◆ **WORKING DATA**:
———
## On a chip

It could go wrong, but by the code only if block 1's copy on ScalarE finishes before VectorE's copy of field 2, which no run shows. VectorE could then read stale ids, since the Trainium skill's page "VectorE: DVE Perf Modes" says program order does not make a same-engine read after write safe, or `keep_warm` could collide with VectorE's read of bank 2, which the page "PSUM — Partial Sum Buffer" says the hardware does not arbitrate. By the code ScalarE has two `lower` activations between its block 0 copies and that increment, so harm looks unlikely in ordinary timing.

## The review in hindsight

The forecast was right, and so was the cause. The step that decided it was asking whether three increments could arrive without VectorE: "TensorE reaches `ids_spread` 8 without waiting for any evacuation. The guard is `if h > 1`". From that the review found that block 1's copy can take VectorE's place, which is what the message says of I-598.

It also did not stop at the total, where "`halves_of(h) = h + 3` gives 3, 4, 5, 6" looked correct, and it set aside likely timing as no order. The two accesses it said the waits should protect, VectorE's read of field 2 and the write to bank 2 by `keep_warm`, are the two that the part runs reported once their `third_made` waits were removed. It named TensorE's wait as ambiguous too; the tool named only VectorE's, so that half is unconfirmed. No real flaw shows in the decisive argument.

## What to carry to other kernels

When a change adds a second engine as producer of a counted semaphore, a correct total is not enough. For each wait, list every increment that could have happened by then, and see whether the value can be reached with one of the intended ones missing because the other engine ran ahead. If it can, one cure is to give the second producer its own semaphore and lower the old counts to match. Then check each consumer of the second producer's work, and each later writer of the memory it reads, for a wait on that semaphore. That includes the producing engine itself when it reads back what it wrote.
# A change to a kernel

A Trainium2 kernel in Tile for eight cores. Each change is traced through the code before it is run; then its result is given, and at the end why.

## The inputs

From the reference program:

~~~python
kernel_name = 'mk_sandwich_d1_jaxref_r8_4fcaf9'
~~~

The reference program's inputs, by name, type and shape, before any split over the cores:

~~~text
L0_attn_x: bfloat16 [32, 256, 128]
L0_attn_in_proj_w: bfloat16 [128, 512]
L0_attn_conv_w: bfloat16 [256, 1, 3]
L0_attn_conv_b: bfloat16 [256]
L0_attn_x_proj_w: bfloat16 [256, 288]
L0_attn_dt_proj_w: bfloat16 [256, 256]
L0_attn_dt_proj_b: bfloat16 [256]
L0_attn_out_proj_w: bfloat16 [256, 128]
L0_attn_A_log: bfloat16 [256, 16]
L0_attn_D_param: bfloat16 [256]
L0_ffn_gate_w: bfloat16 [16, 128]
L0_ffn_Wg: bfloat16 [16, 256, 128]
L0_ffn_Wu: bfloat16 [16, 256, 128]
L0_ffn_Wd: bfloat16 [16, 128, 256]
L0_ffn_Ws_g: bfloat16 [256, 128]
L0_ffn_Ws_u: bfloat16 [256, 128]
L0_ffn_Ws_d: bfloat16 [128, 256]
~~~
———
◆ **ASSIGNMENT**:
Say how many lines of the data hold the string "From". Reply with the number alone.

◆ **YOUR SOLUTION**:
2